Remains in a Connecticut grave arranged in a manner to forestall the ‘vampire’ from ‘rising and feeding,’ has been identified as laborer John Barber.
Back in 1990, kids in Griswold, Connecticut playing near a gravel pit stumbled upon a pair of skulls that were unearthed from graves in an unmarked cemetery from the 19th century. Subsequent excavation unconcealed 27 graves—notably that of a man identified by the mere initials “JB55” (John Barber, 55 years old), scribed out in brass tacks on his casket. Different from the other burials, JB’s femurs and skull were neatly organized in the form of a skull and crossbones, having archaeologists conclude that Barber by his community had been a suspected “vampire.”

His remains displayed hints of lesions on the ribs, thereby Barber possessed a chronic lung condition—tuberculosis most likely, known during that period as consumption.
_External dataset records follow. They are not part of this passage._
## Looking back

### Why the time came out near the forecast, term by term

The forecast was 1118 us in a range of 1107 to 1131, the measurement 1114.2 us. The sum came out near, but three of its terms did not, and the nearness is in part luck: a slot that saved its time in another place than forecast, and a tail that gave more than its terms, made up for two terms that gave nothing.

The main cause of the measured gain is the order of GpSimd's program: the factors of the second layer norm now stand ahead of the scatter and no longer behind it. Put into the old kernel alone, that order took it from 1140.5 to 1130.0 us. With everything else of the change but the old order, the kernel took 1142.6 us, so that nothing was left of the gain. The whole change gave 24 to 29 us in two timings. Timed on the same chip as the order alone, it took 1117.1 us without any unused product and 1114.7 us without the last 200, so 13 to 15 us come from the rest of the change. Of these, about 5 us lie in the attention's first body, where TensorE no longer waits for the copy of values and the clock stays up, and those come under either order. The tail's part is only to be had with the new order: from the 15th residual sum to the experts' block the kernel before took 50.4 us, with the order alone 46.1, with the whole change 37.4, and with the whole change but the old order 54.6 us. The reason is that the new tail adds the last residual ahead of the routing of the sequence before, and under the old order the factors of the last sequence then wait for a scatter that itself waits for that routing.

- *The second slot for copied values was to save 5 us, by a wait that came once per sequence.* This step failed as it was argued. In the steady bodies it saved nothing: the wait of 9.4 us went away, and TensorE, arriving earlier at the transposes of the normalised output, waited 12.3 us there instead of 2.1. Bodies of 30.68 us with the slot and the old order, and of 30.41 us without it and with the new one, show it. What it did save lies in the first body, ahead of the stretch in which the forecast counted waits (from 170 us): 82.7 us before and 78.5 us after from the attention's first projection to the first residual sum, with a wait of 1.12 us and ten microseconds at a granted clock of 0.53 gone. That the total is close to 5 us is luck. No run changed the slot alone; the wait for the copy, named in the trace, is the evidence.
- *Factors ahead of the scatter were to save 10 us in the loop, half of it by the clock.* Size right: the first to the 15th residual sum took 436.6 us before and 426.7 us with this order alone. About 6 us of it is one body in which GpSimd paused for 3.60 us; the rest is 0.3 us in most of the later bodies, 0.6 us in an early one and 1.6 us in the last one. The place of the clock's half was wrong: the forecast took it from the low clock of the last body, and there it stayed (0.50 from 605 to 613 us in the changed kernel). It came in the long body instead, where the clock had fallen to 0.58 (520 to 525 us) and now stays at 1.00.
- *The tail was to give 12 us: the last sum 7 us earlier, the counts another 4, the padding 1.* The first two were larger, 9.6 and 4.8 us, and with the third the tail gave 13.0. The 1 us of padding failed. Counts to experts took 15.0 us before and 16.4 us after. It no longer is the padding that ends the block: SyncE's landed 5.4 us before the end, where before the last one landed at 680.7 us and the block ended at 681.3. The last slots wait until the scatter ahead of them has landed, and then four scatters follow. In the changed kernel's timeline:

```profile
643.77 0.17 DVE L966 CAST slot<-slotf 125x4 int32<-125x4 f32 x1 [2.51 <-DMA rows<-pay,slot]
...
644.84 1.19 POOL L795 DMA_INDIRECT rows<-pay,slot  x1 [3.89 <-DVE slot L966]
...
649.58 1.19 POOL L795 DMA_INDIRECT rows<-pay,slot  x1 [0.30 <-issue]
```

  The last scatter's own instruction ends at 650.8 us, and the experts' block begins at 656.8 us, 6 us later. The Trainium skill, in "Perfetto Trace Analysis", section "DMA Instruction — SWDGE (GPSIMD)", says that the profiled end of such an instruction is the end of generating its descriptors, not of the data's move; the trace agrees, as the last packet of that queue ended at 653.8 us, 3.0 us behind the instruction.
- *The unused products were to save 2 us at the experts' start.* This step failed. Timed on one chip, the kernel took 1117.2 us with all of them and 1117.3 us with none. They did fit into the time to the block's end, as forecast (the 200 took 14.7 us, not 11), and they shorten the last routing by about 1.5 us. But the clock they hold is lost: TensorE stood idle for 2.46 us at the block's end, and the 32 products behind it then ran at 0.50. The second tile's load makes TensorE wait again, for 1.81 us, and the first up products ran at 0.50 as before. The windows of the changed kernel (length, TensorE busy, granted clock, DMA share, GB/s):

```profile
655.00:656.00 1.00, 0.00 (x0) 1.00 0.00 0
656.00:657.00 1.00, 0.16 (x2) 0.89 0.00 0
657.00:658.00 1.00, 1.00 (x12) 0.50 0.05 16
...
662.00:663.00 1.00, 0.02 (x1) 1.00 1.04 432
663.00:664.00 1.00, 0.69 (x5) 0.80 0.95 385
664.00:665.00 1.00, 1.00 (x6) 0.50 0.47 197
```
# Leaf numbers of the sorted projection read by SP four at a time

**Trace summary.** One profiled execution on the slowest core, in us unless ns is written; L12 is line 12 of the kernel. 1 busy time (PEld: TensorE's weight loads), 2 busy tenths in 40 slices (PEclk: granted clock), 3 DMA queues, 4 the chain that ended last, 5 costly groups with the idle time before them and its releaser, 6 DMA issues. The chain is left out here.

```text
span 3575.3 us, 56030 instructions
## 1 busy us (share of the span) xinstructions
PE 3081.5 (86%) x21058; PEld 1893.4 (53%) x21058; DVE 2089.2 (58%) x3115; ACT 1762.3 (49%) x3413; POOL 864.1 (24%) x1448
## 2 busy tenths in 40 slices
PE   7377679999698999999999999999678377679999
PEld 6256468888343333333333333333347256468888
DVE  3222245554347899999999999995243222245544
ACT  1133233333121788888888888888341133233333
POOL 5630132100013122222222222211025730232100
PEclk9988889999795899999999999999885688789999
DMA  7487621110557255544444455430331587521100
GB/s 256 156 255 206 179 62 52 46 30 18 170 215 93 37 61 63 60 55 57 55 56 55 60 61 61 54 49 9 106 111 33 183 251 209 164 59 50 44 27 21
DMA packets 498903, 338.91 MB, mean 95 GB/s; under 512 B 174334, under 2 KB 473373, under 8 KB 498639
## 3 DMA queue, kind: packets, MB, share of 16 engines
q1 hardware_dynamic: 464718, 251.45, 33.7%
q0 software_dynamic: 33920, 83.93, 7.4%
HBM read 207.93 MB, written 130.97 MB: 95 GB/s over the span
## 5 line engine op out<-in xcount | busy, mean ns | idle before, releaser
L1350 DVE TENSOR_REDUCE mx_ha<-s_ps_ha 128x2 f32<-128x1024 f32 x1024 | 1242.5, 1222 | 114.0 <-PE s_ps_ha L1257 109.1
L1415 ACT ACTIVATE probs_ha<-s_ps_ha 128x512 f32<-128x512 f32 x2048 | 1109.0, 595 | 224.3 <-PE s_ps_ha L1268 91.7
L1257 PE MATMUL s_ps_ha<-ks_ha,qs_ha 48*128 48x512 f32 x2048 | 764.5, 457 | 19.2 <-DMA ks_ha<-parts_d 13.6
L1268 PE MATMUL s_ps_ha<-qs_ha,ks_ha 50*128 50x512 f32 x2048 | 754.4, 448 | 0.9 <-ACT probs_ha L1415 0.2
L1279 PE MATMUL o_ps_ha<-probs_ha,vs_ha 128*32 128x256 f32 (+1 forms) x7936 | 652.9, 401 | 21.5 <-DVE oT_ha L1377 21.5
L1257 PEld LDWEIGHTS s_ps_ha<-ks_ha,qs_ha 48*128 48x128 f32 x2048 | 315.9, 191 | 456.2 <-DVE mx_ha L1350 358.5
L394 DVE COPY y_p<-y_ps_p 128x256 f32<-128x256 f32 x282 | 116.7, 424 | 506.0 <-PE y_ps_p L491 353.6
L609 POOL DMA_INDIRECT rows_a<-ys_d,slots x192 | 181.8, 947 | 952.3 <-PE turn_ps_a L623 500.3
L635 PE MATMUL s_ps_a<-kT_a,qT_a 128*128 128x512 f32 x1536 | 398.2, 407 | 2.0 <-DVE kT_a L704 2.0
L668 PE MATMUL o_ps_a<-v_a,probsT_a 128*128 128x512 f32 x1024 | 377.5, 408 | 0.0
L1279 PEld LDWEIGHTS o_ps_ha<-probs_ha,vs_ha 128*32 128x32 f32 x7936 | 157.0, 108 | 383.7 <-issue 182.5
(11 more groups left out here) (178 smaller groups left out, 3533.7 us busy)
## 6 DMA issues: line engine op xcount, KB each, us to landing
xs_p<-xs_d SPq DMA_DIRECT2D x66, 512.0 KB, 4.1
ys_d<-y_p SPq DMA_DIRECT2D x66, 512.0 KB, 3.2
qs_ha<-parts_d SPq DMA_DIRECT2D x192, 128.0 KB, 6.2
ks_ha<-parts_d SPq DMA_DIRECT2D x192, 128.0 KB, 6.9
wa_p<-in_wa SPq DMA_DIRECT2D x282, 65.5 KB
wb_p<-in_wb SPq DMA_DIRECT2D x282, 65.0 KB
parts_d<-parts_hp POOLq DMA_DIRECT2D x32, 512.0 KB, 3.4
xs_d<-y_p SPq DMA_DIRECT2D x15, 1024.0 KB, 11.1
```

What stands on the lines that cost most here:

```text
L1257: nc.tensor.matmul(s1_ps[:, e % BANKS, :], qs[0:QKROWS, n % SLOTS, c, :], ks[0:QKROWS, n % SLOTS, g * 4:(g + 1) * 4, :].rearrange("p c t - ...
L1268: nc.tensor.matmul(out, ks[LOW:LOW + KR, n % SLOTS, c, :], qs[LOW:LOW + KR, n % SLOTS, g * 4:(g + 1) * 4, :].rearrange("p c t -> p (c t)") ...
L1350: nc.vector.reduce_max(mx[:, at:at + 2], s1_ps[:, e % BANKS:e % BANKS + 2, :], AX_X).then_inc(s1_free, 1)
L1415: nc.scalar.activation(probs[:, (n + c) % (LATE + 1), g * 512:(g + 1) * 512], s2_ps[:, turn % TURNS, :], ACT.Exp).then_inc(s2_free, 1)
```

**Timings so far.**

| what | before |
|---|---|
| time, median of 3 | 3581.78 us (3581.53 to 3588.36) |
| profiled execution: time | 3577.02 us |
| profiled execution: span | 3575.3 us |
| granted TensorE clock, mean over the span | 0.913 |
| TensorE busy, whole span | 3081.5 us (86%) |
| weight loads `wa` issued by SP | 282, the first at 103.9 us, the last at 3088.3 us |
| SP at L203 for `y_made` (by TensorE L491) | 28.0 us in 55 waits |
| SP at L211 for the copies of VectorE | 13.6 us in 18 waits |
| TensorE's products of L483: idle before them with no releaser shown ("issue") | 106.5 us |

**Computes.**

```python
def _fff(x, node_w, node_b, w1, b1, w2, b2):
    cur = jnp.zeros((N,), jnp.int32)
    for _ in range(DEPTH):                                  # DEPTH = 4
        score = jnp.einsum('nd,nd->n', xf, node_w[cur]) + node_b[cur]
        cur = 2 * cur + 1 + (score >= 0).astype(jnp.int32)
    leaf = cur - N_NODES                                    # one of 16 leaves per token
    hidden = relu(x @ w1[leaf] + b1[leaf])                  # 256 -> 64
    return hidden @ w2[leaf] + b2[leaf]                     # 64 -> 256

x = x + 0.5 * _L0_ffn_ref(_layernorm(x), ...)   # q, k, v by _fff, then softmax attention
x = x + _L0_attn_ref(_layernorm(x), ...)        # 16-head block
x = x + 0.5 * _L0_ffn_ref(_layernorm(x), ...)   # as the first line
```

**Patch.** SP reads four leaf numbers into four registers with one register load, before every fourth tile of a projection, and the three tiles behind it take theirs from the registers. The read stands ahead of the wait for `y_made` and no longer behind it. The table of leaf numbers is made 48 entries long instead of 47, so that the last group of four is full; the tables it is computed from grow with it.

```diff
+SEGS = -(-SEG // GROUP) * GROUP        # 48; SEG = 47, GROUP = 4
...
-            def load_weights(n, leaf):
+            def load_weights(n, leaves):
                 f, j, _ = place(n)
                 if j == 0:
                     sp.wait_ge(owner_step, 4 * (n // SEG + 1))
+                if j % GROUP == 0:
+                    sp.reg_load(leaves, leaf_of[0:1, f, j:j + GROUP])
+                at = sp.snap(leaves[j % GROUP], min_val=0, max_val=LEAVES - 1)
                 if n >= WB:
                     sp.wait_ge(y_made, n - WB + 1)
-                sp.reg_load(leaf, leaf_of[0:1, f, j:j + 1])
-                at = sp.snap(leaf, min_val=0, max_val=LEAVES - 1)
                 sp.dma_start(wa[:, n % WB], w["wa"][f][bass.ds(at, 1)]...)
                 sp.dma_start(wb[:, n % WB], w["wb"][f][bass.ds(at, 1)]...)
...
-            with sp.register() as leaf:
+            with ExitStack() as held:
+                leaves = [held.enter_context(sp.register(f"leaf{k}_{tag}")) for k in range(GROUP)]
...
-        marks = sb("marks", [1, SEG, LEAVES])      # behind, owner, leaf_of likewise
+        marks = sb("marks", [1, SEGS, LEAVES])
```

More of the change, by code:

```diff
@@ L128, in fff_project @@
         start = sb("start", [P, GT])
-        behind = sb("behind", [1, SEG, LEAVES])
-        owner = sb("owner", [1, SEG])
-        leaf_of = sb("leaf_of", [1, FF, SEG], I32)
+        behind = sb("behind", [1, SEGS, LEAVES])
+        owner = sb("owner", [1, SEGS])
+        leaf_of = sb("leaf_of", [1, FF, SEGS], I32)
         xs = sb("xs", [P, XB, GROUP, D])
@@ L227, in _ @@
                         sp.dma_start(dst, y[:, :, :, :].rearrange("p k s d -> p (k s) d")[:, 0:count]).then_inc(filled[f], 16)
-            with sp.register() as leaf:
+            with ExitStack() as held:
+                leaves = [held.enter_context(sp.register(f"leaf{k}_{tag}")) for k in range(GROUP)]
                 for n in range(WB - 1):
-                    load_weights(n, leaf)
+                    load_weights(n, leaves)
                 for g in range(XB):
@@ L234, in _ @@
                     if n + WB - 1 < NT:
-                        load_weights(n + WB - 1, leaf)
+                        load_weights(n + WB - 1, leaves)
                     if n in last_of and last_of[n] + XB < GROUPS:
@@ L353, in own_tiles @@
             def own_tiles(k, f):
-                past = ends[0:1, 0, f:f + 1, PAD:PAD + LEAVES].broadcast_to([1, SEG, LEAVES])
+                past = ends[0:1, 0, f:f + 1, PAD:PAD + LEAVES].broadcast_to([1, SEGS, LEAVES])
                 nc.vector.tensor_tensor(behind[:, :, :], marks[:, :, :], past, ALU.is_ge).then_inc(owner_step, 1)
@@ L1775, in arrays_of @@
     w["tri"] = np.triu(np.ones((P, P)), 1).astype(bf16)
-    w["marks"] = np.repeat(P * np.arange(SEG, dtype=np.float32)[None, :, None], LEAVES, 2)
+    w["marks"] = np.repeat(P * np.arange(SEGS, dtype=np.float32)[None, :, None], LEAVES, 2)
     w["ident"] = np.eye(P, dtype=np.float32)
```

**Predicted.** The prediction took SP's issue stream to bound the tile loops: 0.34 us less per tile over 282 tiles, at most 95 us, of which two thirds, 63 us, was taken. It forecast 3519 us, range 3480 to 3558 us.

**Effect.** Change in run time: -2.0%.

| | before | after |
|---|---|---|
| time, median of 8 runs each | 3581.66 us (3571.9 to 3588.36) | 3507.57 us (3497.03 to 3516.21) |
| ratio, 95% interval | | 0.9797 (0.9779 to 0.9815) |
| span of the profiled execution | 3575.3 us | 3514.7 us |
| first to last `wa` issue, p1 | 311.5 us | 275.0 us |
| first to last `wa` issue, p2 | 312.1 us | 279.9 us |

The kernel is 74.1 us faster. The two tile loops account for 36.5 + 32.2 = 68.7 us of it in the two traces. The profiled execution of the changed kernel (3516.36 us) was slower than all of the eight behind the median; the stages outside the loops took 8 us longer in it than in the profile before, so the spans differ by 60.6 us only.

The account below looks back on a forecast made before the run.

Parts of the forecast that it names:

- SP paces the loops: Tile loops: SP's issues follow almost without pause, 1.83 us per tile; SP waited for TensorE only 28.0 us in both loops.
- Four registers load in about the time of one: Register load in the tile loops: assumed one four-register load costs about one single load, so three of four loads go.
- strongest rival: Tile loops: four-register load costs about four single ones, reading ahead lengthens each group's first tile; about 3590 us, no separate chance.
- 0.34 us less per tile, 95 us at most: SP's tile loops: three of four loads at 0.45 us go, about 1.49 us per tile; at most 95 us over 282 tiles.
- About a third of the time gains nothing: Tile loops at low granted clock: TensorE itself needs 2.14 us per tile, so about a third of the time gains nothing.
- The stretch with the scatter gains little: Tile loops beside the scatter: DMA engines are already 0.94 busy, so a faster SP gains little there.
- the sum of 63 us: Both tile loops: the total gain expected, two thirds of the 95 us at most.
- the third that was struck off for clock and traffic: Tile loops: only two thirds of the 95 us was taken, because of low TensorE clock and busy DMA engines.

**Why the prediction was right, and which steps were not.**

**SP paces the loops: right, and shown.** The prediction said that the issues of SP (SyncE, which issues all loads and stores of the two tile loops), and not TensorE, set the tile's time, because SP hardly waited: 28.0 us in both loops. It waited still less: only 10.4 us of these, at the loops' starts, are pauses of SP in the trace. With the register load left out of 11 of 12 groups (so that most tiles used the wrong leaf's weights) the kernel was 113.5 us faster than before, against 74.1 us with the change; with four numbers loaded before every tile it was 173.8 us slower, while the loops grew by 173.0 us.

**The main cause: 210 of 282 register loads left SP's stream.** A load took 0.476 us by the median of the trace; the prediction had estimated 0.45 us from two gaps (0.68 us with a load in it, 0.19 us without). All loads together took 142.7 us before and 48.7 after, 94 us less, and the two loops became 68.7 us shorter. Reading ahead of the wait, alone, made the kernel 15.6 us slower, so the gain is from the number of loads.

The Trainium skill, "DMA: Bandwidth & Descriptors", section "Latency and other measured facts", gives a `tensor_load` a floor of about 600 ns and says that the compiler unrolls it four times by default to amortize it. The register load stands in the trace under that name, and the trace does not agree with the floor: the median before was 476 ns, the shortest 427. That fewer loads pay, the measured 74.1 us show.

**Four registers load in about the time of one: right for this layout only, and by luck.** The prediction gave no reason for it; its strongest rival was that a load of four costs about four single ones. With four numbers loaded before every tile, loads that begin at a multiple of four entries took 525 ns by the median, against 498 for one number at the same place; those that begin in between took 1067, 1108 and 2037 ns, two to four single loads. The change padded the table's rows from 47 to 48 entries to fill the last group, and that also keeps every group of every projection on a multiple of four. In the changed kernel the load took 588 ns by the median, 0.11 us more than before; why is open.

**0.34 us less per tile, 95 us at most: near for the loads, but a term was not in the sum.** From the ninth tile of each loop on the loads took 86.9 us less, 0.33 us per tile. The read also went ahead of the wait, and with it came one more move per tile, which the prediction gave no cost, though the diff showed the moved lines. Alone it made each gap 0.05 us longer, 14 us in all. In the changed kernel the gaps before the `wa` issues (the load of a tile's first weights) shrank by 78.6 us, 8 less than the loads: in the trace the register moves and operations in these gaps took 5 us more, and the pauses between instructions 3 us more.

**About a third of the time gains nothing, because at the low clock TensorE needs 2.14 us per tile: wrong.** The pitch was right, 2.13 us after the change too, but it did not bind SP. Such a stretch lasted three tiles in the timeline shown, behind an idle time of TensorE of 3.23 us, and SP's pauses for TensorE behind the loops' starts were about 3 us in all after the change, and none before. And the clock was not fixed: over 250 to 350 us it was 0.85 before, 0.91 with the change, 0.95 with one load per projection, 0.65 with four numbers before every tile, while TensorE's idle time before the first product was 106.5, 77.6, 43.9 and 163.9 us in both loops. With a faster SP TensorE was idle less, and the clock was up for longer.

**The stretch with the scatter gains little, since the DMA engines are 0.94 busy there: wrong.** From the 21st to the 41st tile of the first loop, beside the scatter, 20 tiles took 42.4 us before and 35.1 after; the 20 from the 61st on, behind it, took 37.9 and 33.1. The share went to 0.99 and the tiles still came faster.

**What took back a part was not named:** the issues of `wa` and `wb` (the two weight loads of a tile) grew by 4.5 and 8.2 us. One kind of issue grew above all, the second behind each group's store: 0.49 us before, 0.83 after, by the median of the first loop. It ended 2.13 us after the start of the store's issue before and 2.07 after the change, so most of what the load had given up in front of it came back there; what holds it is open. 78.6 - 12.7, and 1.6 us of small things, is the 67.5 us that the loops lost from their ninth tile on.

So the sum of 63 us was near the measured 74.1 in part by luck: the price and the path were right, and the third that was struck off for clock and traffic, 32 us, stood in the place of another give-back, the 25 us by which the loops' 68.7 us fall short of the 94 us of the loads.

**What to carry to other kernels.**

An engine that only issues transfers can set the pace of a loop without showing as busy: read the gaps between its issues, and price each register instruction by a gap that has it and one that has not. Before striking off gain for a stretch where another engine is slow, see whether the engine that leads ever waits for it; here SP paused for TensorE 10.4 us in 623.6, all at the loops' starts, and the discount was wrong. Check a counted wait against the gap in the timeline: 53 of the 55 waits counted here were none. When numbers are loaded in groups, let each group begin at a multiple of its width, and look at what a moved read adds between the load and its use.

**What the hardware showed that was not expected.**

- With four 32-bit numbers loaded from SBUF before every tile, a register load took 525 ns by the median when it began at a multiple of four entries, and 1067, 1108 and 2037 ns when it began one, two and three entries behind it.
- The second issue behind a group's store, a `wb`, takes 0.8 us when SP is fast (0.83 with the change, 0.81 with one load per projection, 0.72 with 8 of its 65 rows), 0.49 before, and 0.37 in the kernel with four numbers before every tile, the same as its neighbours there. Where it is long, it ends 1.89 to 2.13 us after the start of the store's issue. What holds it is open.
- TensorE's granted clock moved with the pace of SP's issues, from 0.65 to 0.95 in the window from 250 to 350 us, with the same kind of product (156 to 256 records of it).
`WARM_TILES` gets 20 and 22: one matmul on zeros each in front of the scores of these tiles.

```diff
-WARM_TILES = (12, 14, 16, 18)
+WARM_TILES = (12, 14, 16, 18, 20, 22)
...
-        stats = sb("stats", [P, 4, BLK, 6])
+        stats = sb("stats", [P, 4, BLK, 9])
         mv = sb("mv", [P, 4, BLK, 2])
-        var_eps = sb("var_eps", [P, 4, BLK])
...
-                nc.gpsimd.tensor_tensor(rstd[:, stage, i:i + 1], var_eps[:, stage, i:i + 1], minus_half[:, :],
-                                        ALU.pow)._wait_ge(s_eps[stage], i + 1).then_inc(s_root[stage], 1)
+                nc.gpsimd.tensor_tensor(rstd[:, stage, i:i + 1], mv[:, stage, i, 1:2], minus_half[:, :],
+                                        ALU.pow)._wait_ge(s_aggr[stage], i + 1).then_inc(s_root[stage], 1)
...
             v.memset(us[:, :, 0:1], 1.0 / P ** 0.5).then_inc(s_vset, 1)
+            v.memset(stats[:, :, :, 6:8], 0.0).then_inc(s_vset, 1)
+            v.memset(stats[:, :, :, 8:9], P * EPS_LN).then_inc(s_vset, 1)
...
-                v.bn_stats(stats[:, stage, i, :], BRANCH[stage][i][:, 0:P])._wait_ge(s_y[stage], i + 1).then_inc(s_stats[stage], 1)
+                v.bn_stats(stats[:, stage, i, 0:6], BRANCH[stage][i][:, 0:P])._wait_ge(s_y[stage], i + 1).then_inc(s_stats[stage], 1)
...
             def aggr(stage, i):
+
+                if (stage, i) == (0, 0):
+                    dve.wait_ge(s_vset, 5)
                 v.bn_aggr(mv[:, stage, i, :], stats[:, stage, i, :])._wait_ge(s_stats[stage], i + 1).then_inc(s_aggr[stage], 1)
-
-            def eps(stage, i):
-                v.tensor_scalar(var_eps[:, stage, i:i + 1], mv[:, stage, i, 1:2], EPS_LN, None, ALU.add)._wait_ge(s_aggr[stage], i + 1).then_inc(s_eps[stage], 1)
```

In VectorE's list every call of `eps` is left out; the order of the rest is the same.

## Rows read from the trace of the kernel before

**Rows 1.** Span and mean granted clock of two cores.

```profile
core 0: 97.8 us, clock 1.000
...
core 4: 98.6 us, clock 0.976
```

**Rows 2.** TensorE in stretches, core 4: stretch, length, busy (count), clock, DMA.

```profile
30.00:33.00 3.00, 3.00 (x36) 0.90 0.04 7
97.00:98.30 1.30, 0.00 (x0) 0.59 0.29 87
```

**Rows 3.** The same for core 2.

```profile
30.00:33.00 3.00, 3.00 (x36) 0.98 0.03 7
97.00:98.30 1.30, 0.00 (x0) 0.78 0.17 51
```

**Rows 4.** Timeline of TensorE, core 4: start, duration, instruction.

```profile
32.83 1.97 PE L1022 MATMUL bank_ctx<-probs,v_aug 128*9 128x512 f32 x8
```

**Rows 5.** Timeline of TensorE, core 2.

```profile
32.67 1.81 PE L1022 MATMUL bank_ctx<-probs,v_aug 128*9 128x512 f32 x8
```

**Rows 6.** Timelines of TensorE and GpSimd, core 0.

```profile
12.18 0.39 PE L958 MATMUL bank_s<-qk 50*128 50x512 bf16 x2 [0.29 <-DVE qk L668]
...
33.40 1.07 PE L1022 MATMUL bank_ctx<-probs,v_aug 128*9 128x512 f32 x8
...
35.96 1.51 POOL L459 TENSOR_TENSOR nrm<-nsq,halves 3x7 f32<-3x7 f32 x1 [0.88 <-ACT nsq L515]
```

In the 1800s it was often lethal, because of antibiotics nonexistence, and symptoms consisted of jaundice (pale, yellowed skin), bloody cough, swollen and red eyes, and a general look of “wasting away.” The infection spread commonly to family members. So it’s not shocking that local folklore alleged victims of being potential vampires, rising up from the grave to ail the community they departed from.
Given Barber’s lung illness and the fact that there were indications of decapitation, he was likely a presumed vampire. “This was being done out of fear and out of love,” Nicholas F. Bellantoni, a retired archaeologist from Connecticut who in the early 1990s worked on the case, told local news reporters. “People were dying in their families, and they had no way of stopping it, and just maybe this was what could stop the deaths. They didn’t want to do this, but they wanted to protect those that were still living.”